TASK INSTRUCTIONS: Below are records; copy every line in them that holds the word "feature".

----

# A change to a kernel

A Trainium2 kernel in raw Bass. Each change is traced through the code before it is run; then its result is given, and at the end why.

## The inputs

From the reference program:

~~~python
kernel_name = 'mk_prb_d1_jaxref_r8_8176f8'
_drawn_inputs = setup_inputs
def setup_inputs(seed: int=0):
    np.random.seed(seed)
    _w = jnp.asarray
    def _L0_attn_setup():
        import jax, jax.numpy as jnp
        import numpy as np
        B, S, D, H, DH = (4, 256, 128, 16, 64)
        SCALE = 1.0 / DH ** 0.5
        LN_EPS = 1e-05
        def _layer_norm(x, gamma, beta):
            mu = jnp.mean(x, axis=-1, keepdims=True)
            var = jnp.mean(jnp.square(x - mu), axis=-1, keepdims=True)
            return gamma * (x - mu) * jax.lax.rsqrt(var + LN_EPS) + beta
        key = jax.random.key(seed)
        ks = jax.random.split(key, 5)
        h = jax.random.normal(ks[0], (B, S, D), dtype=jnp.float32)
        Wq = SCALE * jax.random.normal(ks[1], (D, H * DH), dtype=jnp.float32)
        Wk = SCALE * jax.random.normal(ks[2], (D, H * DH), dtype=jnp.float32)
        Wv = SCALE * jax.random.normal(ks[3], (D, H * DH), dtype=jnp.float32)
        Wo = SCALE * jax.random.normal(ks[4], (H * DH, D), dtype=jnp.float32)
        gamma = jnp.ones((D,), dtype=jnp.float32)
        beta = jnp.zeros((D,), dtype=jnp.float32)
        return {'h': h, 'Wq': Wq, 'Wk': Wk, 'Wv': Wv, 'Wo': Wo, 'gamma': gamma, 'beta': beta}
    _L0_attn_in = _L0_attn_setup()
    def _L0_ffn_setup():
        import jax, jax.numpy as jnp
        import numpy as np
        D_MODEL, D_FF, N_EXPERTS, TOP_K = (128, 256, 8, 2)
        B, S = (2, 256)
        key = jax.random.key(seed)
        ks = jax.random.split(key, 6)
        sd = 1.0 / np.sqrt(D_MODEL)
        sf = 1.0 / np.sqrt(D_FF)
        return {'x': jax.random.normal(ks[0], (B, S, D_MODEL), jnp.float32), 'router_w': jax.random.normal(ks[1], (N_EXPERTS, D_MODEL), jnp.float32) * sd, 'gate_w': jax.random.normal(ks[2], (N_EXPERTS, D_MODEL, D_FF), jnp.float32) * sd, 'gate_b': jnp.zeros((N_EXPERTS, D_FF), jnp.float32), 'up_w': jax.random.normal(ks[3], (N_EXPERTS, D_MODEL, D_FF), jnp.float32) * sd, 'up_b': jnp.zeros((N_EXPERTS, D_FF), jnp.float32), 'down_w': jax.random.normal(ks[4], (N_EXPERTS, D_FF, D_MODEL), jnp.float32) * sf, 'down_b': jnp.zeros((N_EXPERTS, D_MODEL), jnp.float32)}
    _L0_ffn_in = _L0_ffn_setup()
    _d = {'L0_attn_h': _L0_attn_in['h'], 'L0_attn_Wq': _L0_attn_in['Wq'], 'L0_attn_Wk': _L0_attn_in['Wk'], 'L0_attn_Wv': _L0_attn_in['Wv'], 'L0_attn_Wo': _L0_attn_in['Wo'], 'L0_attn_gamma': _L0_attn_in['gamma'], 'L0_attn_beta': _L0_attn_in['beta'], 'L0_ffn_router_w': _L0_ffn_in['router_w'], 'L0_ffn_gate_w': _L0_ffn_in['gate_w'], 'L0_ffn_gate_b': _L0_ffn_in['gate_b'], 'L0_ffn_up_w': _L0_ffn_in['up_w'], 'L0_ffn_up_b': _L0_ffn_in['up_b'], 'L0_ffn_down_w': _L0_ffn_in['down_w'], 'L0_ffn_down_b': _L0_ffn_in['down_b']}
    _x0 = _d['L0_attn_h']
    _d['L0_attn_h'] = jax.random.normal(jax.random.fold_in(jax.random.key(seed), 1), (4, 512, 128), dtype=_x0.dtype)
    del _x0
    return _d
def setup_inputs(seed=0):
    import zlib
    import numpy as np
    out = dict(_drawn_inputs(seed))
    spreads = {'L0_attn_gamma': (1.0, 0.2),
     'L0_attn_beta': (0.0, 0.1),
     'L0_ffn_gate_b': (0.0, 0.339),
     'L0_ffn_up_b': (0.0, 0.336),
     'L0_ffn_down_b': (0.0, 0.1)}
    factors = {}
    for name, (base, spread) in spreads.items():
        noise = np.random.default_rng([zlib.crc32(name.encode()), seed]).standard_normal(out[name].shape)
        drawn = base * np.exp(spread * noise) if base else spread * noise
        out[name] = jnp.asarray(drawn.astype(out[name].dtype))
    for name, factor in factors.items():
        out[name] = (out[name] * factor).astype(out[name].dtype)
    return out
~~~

----

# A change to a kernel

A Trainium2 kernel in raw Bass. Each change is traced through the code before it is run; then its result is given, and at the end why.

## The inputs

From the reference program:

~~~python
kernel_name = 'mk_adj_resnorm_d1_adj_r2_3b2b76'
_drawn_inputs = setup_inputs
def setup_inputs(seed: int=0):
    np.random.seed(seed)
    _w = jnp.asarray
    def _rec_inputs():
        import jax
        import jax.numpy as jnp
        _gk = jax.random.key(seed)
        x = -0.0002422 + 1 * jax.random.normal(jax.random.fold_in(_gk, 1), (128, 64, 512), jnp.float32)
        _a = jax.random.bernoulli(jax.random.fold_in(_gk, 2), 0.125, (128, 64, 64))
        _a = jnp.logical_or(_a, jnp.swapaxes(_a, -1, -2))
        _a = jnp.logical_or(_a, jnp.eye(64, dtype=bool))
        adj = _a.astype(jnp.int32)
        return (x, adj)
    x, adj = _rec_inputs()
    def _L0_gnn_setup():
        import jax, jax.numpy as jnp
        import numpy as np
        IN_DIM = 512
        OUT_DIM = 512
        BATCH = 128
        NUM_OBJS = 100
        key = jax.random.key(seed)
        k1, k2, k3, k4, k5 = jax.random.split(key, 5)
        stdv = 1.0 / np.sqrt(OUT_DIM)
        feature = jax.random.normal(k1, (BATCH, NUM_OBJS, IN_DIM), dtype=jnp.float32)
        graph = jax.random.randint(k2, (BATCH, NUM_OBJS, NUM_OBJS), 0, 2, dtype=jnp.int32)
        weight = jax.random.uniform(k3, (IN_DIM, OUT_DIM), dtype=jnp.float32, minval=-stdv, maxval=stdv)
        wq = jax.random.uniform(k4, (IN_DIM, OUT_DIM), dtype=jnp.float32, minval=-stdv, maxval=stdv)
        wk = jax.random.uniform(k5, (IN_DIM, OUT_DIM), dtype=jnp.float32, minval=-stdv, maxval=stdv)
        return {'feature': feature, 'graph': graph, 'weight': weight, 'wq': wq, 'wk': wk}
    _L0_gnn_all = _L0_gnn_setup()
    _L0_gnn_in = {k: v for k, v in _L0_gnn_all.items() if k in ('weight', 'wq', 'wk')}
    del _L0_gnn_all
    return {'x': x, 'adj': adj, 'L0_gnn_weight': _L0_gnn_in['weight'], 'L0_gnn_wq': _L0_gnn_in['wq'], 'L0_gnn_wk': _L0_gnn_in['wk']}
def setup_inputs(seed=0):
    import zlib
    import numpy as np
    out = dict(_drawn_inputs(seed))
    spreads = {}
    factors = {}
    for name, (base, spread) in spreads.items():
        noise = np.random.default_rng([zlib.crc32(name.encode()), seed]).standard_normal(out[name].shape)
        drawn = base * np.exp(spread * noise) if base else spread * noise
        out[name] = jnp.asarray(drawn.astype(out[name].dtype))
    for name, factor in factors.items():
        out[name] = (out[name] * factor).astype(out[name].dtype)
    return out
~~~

----

ANSWER:
        feature = jax.random.normal(k1, (BATCH, NUM_OBJS, IN_DIM), dtype=jnp.float32)
        return {'feature': feature, 'graph': graph, 'weight': weight, 'wq': wq, 'wk': wk}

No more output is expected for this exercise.